Another school bus driver added, “We have already taken cuts. We are paying more out of pocket for our insurance. We have bus drivers who have two jobs and work eight hours a day. We have bus drivers who are the sole support of their families, so the cuts mean a lot. Top pay here is $18 per hour, but they reduced us to $13 for waiting time. If we do custodial work they bring us down to $13 per hour. We used to work eight hours a day during the summer doing custodial and garage work. To save on money they cut us down to six hours.”

Kathryn Jenkins, a Ferndale resident, said, “I think what is happening here is terrible. The teachers do not deserve a pay cut. It is unfair to teachers and the students. What is the future… home schooling? Depending on what is happening I might not have sent my children here to Ferndale schools. These teachers really care and go above and beyond. I had two children graduate here and go to college. You have both Democrats and Republicans who are not interested in doing what is right. Everyone is getting their hands greased. The Congressman and Senators get free medical.”

A custodial worker with seven years added, “It’s both the Democrats and Republicans. It’s rich against the poor. It has been going downhill here for years. We have given up a ton of concessions over the last 10-15 years. I think we need to dig our feet in. People will take what you let them take.

“Charter schools seem like the next wave coming in. It is like what they are doing with privatizing bus drivers and custodians.”
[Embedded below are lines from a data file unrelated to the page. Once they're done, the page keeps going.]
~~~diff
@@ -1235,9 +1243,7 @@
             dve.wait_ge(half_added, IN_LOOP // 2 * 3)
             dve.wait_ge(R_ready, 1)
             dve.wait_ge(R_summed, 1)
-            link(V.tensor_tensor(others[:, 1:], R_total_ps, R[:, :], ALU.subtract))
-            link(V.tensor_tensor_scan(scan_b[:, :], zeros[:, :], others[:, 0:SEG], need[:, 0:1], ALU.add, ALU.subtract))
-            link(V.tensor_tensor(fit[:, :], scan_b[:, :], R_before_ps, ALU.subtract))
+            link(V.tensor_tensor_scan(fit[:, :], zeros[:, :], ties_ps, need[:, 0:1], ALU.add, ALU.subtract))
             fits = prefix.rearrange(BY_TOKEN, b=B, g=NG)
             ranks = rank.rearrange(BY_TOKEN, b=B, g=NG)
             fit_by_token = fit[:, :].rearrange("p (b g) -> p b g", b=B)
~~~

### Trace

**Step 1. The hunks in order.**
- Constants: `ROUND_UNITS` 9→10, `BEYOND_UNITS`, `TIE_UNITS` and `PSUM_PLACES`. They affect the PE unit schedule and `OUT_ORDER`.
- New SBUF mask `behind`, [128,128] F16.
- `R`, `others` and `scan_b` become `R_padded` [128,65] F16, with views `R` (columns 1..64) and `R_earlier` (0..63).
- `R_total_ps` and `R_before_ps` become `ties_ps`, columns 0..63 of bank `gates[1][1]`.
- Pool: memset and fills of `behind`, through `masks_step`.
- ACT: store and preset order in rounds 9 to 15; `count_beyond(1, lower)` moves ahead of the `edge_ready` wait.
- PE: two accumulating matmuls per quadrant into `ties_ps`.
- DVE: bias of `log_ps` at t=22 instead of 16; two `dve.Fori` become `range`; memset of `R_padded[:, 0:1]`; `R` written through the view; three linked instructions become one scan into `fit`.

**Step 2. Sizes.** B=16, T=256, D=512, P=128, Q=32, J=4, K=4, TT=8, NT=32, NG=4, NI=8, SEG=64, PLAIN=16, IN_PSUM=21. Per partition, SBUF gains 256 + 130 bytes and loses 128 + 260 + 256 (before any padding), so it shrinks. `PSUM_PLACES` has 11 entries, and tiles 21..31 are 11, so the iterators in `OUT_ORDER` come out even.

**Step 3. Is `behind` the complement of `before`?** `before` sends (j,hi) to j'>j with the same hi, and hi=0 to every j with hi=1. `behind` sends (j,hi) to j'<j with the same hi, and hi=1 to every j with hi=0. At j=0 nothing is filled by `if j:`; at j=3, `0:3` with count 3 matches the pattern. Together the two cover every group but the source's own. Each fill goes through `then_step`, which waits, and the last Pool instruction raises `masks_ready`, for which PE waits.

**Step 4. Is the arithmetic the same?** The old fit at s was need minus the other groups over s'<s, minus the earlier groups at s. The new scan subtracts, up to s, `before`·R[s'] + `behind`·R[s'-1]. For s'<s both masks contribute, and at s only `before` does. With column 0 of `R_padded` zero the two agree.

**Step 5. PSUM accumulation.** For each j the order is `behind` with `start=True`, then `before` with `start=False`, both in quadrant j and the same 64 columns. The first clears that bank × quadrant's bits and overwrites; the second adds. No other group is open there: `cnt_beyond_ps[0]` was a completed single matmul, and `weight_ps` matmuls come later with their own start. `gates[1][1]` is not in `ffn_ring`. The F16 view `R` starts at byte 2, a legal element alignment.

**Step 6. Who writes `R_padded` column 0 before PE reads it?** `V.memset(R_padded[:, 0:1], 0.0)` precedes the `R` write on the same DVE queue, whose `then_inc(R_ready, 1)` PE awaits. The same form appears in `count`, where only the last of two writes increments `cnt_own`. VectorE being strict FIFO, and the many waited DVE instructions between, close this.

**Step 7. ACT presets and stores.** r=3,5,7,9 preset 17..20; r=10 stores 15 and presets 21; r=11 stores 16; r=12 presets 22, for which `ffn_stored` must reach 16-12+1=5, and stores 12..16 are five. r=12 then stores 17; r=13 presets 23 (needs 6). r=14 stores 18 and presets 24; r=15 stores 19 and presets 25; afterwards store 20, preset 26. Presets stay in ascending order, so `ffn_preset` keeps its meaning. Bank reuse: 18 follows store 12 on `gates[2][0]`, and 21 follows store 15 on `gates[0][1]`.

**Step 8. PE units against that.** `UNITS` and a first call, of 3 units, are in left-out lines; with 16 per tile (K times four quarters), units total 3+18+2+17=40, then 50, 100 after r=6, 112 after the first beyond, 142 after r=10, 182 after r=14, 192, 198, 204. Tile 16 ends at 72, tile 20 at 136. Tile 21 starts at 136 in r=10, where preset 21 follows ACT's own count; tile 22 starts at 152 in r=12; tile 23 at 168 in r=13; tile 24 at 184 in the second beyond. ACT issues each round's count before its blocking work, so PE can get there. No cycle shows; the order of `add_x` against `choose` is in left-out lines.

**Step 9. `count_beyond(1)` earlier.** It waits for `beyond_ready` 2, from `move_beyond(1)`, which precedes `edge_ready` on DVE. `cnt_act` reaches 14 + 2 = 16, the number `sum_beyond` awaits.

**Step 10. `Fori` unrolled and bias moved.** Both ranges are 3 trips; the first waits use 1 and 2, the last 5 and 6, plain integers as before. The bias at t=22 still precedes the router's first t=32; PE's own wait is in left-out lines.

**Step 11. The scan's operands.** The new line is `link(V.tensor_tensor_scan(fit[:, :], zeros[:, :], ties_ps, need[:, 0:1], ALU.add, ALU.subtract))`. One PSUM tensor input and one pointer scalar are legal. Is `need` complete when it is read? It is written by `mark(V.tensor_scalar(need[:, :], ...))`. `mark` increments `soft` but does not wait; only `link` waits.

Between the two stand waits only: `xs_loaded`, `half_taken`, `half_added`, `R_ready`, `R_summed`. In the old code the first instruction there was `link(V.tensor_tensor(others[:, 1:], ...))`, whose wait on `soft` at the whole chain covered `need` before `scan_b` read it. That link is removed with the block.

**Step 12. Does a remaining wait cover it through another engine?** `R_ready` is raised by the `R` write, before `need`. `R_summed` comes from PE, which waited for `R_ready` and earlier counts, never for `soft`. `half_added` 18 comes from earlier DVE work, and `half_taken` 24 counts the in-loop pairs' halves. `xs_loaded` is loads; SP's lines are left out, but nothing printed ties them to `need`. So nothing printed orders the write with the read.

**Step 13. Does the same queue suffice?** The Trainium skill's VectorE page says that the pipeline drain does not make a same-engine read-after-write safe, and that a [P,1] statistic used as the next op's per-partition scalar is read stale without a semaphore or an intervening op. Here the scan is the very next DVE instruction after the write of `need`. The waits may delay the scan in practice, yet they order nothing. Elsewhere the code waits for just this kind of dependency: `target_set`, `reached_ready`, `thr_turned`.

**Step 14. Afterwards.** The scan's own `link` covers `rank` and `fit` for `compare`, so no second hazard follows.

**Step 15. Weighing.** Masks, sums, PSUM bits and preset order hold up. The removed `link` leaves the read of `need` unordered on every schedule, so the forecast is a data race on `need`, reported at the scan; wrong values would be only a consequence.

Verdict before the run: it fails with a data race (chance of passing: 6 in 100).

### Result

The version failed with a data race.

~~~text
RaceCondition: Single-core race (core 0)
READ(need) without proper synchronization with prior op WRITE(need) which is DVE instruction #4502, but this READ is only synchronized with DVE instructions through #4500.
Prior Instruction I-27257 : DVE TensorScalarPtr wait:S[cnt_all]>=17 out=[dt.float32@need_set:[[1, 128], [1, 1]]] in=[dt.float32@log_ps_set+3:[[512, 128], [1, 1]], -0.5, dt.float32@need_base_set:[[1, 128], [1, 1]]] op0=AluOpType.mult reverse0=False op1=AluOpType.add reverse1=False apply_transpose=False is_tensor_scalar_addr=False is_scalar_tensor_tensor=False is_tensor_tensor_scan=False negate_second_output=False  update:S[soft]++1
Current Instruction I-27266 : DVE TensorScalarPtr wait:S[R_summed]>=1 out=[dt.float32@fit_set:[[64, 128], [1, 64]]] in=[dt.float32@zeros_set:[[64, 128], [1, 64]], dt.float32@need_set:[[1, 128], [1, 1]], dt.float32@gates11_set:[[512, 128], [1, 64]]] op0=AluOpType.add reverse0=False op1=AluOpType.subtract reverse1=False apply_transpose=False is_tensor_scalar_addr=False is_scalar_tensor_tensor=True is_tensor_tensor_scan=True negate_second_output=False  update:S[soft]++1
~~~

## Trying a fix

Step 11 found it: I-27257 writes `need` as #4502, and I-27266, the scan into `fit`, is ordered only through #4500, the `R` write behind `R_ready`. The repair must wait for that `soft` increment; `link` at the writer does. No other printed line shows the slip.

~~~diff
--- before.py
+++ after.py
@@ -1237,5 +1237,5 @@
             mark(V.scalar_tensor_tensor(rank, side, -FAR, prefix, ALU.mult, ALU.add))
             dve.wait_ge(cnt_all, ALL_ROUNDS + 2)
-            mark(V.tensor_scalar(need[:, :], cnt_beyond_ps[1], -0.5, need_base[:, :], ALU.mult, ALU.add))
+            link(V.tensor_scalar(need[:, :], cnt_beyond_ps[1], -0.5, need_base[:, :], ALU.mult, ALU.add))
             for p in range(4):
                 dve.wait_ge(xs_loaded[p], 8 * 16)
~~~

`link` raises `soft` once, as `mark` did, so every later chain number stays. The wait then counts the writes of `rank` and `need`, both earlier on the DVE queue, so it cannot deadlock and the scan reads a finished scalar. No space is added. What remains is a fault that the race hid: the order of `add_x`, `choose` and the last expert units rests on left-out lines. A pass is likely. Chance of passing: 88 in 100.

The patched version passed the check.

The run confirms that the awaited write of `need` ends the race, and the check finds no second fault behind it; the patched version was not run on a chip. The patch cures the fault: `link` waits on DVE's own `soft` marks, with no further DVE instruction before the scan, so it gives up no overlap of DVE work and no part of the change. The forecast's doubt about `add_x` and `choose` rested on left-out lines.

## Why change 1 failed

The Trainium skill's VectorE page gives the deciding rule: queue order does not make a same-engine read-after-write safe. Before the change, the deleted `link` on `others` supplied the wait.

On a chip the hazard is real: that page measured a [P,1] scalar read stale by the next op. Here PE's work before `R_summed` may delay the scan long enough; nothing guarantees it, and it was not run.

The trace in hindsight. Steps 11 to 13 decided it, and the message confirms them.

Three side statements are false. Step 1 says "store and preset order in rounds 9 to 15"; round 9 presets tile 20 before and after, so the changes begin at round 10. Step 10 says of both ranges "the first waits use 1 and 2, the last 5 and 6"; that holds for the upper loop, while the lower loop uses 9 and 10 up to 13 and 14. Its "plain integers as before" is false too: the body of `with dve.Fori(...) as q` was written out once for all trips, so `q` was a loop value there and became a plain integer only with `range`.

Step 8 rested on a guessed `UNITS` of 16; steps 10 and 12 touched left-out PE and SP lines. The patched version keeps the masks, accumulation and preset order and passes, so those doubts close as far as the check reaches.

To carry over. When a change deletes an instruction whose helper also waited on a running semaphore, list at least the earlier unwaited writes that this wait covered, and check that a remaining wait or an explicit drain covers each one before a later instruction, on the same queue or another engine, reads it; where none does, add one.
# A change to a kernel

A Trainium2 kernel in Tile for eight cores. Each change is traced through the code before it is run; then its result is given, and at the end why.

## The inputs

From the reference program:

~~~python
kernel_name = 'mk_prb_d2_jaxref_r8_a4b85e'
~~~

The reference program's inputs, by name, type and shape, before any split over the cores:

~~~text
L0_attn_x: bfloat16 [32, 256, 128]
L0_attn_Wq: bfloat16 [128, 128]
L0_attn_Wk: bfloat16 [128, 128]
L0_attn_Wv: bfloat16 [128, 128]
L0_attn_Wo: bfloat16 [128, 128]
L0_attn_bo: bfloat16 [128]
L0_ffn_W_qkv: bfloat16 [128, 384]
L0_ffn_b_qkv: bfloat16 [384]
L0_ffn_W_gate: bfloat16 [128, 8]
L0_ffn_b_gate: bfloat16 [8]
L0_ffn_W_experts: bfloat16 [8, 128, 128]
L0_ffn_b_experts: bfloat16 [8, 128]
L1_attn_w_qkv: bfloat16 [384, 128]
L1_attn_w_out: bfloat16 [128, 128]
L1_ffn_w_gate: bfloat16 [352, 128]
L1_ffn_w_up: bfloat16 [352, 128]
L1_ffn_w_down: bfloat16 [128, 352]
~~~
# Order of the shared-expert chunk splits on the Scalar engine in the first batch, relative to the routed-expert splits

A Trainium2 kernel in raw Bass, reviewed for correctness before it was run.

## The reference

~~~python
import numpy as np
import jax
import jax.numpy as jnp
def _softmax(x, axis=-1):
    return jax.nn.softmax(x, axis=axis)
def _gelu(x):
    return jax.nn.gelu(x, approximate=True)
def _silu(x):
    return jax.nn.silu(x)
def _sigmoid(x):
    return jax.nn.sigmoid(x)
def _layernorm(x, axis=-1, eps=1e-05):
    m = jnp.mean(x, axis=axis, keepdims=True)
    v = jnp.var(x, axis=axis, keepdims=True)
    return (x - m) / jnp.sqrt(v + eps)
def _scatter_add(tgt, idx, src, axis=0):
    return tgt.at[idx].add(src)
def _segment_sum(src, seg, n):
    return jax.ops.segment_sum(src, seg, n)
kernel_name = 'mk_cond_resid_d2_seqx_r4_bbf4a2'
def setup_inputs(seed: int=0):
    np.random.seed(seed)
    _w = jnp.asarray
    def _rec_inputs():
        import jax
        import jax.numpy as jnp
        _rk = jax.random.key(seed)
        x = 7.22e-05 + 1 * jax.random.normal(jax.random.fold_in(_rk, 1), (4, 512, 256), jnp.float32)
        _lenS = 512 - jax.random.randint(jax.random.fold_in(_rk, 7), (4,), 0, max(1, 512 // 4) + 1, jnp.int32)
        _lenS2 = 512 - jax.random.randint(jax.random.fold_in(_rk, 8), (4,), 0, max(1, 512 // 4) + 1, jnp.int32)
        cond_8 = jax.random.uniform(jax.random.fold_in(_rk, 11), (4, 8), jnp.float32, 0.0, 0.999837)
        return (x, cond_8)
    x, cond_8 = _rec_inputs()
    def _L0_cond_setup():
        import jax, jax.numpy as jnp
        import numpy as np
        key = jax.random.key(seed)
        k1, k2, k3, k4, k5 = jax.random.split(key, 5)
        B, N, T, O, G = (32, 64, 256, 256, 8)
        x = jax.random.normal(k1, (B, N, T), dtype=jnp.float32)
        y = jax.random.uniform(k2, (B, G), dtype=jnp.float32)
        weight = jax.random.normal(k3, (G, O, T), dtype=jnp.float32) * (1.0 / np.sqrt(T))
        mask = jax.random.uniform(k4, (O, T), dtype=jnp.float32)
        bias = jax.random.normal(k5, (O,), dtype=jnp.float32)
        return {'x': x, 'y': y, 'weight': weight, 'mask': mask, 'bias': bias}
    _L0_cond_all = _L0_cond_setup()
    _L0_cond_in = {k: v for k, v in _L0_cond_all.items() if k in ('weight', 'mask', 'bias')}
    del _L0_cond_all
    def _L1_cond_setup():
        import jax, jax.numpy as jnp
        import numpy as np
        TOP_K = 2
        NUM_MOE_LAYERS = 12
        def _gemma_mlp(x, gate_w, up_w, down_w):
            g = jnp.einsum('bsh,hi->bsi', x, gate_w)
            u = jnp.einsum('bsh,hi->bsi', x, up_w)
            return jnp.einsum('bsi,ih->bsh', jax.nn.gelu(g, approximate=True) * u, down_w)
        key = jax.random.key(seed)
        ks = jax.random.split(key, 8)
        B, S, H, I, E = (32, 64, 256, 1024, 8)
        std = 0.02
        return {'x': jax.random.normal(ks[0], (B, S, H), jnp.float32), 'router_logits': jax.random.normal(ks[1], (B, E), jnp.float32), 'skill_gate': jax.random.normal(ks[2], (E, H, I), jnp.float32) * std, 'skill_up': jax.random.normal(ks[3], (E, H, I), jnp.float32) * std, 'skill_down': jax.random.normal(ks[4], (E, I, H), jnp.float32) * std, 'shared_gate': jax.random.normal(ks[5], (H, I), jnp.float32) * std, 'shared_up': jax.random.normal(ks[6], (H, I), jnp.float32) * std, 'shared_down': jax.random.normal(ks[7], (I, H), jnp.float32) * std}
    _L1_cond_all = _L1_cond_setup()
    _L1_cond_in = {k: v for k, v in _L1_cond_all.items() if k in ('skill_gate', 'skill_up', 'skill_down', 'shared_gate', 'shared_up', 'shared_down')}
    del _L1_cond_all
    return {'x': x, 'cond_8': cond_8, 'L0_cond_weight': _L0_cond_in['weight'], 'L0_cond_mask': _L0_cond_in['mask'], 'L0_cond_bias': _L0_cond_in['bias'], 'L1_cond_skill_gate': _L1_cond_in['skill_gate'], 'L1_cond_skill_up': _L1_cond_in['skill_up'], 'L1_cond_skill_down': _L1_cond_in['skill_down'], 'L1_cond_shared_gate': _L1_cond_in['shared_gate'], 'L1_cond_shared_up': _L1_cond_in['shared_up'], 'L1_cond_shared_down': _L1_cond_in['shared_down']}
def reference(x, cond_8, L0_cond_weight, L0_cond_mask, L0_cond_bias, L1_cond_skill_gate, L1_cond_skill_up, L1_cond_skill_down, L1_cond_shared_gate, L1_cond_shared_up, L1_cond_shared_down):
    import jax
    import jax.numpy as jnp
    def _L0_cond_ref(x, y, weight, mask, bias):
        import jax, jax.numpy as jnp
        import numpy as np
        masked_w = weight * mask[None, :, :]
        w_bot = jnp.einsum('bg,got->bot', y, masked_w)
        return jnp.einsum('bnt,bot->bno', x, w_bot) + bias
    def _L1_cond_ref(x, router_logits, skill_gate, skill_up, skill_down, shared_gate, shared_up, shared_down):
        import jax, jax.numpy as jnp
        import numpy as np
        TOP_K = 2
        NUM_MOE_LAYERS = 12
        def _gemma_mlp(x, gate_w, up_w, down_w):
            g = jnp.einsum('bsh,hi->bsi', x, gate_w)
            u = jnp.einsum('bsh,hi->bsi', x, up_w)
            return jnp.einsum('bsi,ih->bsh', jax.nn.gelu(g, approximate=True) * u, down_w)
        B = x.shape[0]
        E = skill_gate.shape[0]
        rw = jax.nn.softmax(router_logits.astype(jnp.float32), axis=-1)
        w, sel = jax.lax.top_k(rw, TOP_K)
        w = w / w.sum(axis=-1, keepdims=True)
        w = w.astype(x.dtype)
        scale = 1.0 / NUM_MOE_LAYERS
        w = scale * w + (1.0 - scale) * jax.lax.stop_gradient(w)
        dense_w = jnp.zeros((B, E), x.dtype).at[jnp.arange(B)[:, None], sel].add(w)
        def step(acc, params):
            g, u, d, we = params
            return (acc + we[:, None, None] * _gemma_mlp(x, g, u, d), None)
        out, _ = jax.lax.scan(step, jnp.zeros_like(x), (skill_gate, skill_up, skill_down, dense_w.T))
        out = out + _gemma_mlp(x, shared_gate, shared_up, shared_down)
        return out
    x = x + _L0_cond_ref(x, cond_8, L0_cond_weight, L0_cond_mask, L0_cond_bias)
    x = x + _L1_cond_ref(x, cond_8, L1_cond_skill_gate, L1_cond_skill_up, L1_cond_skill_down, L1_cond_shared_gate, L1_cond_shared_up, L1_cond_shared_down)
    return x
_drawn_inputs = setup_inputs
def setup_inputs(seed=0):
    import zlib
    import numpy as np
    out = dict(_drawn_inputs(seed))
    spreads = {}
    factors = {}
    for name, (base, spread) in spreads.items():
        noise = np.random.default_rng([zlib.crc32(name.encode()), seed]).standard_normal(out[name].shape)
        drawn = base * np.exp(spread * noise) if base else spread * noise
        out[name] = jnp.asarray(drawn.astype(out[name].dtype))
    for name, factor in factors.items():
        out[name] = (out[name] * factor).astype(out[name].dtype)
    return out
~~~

Scott Collins, a social studies teacher at University High School, commented; “Knowledge is power. Education is one of the things that are most underfunded in the United States. What disturbs me the most is how much this is really the board’s issue. With all the cuts in education that have been carried out by the state, how much more can you cut back? We are losing quality teachers. Teachers are even flooding out of Troy, a district teachers used to look to in terms of quality.”

Collins was critical about the Obama administration’s education policies, “What confuses me about Race to the Top is that the testing metrics are all messed up. And I don’t like the appointment of Arne Duncan as education secretary. He’s not an educator, he’s a businessman.”

These sentiments were in sharp contrast with those of the officials from the UAW and MEA. Teachers’ bargaining representative Jason Gillespie ascribed the whole problem in Ferndale to Republican Governor Rick Snyder’s cut of the foundation grant funding, deliberately concealing the role of President Obama who, with the assistance of the unions, has spearheaded the assault on teachers and public education on behalf of corporate America.